§ REQUIRED WORK:
Scan the material that follows. Copy every line containing the word "half".

RECORDS PROVIDED Start Marker

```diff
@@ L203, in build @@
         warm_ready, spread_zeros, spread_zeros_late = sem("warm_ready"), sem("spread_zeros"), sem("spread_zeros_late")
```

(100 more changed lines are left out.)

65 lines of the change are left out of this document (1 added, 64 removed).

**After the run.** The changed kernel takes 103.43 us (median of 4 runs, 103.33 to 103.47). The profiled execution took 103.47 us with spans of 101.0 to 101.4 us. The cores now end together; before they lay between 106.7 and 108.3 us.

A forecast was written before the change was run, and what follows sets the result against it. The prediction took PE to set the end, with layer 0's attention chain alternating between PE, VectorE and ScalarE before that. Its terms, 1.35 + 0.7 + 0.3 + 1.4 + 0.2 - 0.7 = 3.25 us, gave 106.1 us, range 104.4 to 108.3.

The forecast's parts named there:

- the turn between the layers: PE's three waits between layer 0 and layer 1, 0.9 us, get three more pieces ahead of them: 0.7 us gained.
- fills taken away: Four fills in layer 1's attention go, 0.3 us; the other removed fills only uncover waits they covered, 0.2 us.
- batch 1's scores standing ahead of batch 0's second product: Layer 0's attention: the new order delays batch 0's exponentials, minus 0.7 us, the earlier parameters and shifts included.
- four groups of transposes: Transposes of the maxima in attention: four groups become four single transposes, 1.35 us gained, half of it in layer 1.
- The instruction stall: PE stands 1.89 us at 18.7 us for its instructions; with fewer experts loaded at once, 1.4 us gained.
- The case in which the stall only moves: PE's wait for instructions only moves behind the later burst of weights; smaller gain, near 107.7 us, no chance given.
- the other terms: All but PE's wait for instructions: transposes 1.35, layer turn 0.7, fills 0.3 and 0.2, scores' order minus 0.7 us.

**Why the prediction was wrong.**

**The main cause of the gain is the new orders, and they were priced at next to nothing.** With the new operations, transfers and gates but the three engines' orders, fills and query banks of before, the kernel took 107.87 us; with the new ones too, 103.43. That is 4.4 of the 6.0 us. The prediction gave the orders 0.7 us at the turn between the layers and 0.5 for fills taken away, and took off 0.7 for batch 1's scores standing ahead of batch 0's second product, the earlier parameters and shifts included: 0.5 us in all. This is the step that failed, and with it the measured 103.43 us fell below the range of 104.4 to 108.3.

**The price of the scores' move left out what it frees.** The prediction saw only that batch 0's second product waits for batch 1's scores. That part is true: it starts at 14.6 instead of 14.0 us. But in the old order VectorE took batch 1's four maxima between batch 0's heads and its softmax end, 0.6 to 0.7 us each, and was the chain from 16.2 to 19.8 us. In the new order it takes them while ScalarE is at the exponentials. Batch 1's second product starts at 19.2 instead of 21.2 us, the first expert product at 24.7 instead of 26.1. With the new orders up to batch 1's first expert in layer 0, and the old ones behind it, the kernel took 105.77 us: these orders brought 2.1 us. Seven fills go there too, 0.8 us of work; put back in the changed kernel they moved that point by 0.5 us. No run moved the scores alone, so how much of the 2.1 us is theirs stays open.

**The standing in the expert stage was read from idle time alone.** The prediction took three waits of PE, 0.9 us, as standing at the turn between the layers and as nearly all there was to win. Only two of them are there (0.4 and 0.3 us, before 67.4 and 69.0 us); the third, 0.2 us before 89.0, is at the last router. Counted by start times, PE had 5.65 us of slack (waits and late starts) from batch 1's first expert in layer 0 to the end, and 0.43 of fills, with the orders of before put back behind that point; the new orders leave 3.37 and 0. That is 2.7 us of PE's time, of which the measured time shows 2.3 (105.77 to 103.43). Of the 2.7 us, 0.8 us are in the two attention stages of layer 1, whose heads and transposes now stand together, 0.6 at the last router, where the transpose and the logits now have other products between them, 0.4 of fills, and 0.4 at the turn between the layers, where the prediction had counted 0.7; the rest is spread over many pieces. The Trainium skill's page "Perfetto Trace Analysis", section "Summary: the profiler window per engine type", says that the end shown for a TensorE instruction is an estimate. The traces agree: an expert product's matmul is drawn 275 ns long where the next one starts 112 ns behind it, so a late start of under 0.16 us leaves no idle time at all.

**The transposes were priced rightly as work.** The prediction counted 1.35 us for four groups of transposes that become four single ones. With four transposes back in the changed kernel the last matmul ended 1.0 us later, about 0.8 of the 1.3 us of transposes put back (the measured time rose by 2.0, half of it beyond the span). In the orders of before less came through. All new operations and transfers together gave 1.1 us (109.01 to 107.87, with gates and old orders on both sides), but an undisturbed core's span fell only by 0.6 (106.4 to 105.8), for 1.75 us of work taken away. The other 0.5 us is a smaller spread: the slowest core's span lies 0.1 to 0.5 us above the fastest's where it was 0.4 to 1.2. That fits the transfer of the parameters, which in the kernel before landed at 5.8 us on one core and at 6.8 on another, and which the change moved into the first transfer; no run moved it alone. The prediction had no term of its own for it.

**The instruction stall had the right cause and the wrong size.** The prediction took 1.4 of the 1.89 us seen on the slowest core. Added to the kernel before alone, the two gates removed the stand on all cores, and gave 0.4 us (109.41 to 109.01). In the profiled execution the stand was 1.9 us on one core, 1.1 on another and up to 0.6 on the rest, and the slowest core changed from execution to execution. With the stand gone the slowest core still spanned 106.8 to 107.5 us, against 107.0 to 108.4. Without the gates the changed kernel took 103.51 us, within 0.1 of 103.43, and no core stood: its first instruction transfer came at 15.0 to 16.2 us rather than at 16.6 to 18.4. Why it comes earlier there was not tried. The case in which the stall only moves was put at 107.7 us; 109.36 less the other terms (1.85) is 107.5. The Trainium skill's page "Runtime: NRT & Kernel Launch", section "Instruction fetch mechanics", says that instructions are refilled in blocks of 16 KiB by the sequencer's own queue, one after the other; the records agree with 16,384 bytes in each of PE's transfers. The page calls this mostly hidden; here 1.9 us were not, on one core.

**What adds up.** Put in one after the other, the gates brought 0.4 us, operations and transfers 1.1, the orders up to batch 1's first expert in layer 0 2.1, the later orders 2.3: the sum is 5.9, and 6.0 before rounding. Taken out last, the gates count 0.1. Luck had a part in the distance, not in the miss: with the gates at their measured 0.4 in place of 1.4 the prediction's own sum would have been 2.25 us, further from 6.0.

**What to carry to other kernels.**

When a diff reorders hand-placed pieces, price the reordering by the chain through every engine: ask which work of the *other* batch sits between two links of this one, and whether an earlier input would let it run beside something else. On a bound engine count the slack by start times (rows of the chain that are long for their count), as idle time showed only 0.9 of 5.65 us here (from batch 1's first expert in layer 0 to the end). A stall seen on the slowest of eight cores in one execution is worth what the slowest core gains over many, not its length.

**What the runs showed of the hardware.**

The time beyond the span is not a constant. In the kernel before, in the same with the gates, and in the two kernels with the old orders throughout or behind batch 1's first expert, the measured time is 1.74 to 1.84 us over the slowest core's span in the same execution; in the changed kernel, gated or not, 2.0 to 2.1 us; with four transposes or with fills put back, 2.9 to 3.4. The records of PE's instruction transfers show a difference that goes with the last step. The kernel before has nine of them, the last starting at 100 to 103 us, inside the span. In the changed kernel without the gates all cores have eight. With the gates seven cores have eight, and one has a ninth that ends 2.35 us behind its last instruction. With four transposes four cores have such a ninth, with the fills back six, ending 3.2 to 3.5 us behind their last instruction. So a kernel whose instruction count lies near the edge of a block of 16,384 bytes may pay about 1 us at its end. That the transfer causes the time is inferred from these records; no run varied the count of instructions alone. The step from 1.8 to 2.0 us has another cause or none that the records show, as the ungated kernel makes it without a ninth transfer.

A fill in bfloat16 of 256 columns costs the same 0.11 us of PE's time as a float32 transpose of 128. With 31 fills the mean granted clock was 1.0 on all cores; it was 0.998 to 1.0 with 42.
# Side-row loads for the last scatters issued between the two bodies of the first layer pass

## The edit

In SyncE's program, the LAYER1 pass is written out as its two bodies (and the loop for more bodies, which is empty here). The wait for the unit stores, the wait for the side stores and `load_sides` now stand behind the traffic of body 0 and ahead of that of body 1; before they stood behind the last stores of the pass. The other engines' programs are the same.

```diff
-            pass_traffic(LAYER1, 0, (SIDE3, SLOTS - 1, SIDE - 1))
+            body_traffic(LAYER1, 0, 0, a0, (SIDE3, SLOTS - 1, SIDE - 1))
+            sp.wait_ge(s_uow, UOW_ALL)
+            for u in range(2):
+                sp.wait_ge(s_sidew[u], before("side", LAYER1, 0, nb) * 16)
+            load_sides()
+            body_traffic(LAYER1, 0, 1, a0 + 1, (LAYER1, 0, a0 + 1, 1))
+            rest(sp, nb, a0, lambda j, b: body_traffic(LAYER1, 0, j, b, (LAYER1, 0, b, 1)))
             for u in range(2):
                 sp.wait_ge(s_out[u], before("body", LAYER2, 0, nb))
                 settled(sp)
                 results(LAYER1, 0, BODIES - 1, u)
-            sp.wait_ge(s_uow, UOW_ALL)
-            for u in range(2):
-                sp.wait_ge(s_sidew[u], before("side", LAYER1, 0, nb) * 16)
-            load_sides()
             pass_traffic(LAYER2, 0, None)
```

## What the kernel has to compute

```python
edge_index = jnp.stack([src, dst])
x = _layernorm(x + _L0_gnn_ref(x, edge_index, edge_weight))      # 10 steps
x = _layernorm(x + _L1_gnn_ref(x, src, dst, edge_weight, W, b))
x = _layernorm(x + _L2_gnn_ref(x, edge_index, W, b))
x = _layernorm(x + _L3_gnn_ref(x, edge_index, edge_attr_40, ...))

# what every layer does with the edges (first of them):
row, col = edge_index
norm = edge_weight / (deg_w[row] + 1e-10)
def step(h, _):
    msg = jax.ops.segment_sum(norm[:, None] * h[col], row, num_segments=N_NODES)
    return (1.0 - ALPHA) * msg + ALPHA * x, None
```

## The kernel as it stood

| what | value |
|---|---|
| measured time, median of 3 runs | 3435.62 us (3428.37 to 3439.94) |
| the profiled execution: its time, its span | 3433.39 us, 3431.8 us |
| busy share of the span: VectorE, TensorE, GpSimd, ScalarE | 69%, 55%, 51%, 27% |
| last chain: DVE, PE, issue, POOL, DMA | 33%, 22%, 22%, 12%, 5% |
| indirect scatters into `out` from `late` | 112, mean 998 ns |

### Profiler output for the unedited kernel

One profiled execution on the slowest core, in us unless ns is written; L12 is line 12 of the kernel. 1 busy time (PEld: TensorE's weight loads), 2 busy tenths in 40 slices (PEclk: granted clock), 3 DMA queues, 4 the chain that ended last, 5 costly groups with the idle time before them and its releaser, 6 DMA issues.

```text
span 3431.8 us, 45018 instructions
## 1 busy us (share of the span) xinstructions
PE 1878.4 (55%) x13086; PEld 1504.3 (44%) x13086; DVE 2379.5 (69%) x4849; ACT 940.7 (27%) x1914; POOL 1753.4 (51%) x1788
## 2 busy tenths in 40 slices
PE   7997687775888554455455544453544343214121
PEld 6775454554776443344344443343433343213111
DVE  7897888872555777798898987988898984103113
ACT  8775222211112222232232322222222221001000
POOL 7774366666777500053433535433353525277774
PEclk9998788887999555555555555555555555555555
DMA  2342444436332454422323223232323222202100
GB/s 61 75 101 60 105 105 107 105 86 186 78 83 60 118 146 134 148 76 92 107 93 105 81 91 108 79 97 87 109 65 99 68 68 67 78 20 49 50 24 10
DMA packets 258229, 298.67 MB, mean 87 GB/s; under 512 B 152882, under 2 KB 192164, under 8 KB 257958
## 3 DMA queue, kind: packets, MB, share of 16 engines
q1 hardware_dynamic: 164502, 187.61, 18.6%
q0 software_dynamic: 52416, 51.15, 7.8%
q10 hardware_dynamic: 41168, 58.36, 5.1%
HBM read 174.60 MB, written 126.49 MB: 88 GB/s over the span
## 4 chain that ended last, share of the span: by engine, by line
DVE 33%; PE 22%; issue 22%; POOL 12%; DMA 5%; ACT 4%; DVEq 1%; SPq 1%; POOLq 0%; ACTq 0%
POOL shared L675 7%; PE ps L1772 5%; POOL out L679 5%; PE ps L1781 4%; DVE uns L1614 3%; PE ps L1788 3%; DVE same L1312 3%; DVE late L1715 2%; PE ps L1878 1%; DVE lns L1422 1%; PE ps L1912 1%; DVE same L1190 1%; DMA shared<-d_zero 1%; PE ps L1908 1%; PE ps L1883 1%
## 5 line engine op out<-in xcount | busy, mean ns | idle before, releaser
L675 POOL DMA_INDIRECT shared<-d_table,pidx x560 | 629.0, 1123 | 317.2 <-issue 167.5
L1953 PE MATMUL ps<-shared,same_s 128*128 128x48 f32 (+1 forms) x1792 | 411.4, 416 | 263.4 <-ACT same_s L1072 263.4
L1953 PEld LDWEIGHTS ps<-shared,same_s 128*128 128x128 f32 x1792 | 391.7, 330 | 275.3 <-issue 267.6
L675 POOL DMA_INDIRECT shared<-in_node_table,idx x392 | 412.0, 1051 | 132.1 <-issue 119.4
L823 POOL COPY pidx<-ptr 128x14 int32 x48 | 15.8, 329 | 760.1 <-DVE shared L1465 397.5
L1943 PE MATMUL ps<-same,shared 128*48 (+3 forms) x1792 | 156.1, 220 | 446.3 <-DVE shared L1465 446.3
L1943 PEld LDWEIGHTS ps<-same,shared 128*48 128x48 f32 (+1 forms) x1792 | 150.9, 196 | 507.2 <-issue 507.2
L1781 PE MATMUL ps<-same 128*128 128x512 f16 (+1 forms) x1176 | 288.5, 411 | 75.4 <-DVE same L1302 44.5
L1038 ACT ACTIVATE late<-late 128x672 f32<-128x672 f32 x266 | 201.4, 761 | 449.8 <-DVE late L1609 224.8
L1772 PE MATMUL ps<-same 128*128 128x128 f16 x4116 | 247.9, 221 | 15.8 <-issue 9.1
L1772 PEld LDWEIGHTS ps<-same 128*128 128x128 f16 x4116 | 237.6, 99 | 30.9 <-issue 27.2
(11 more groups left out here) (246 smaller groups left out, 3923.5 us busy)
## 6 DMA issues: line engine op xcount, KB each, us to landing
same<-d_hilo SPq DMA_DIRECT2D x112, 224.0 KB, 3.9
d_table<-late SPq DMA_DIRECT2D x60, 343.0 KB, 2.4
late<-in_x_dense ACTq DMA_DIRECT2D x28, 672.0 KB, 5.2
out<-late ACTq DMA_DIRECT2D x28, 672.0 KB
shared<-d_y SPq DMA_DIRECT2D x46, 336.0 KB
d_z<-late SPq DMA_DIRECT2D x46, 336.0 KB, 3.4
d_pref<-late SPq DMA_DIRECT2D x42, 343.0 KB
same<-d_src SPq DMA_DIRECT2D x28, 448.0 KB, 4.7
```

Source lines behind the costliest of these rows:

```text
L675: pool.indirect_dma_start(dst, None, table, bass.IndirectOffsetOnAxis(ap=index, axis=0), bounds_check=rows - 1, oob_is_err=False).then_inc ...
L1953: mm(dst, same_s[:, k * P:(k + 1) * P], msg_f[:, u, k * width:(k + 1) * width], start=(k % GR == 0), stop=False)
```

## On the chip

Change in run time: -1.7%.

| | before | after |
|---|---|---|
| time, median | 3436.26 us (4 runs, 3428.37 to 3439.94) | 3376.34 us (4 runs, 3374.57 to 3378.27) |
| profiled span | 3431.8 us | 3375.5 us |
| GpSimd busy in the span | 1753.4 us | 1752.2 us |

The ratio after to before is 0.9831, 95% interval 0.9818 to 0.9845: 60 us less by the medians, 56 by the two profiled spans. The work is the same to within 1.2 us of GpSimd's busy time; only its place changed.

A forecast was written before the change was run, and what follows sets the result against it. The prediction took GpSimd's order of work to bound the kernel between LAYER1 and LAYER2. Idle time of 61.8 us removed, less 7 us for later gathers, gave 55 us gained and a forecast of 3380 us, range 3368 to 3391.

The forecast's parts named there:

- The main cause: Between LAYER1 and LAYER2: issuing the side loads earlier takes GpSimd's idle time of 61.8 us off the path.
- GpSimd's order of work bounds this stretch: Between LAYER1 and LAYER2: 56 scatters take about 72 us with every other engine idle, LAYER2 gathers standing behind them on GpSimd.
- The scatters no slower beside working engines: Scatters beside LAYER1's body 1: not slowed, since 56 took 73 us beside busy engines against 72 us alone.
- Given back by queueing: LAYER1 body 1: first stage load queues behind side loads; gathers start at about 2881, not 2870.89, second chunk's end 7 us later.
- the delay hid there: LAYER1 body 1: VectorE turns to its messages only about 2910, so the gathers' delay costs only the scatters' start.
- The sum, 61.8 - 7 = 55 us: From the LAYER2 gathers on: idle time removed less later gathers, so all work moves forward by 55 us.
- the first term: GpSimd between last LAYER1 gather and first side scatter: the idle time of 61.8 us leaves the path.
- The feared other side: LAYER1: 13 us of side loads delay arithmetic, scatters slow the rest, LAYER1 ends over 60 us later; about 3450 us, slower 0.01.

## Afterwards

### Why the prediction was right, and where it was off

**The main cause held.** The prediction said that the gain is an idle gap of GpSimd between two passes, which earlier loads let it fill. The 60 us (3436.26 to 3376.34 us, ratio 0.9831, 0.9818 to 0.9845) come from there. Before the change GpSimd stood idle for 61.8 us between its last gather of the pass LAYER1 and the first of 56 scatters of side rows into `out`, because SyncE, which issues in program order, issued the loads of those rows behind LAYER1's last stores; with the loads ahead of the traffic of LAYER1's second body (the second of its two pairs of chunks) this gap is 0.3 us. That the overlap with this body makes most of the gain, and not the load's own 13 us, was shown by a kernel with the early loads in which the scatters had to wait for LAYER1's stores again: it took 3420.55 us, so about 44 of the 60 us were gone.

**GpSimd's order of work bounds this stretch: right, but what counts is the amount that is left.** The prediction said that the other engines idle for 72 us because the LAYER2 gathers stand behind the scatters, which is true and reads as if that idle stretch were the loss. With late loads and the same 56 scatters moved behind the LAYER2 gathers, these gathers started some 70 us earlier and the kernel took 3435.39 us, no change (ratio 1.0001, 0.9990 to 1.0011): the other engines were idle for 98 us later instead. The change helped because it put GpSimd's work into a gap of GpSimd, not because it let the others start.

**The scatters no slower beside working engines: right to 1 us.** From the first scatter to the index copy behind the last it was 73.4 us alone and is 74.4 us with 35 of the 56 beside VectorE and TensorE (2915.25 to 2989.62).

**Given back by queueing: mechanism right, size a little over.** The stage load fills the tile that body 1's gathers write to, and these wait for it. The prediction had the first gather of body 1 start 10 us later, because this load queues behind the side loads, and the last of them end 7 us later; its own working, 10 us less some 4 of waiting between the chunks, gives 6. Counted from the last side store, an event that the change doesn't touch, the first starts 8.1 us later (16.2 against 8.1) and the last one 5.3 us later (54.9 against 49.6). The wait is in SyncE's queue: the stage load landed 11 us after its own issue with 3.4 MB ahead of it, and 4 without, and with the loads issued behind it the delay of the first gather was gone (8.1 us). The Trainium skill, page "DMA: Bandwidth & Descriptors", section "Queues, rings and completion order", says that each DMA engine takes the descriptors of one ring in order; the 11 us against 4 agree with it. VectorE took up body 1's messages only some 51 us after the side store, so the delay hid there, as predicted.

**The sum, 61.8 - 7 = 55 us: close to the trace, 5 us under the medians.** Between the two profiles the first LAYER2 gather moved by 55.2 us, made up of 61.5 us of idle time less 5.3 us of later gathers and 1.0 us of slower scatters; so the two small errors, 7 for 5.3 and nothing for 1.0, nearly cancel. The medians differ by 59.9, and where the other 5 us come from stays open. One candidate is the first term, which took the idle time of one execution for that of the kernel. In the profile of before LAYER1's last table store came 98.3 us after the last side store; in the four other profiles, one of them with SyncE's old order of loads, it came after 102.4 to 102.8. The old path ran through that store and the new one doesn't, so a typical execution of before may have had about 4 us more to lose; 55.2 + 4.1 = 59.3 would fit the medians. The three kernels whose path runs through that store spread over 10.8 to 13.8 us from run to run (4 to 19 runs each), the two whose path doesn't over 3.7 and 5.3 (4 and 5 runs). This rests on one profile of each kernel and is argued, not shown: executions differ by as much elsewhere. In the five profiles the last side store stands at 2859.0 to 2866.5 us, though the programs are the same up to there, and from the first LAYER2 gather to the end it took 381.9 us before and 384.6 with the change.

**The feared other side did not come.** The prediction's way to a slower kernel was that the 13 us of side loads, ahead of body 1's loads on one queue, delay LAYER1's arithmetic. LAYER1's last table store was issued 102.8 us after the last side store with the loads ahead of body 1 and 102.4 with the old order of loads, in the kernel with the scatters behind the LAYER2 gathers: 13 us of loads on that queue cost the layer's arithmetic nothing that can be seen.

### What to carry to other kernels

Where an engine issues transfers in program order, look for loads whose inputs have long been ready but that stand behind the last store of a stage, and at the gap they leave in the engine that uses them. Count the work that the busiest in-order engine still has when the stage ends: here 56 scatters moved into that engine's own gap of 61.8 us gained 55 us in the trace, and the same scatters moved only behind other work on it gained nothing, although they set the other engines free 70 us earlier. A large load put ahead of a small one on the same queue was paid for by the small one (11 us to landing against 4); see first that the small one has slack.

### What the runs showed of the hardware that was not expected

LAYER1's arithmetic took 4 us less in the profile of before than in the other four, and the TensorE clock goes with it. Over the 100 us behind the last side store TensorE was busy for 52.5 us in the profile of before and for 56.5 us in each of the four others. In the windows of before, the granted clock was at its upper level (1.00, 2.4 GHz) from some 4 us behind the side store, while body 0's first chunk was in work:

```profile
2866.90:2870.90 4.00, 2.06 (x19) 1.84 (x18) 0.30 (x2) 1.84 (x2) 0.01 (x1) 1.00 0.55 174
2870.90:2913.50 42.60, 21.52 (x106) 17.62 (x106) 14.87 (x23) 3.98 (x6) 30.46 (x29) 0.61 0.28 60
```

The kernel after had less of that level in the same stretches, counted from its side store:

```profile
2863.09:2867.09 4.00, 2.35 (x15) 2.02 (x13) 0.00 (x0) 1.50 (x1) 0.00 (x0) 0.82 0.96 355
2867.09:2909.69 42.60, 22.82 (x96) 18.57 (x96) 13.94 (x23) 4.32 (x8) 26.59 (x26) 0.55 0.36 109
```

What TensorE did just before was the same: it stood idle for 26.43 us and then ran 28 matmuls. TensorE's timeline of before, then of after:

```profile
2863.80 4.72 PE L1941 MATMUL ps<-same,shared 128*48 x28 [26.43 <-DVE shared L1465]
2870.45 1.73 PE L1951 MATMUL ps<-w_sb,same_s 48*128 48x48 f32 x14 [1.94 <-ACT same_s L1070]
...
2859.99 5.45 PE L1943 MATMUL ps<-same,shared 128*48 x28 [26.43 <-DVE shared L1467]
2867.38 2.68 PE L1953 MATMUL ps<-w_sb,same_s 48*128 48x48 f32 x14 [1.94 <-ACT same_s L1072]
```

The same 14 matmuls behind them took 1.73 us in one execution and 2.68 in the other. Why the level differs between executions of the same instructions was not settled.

RECORDS PROVIDED End Marker

§ SOLUTION TO THE EXERCISE:
- four groups of transposes: Transposes of the maxima in attention: four groups become four single transposes, 1.35 us gained, half of it in layer 1.
**The transposes were priced rightly as work.** The prediction counted 1.35 us for four groups of transposes that become four single ones. With four transposes back in the changed kernel the last matmul ended 1.0 us later, about 0.8 of the 1.3 us of transposes put back (the measured time rose by 2.0, half of it beyond the span). In the orders of before less came through. All new operations and transfers together gave 1.1 us (109.01 to 107.87, with gates and old orders on both sides), but an undisturbed core's span fell only by 0.6 (106.4 to 105.8), for 1.75 us of work taken away. The other 0.5 us is a smaller spread: the slowest core's span lies 0.1 to 0.5 us above the fastest's where it was 0.4 to 1.2. That fits the transfer of the parameters, which in the kernel before landed at 5.8 us on one core and at 6.8 on another, and which the change moved into the first transfer; no run moved it alone. The prediction had no term of its own for it.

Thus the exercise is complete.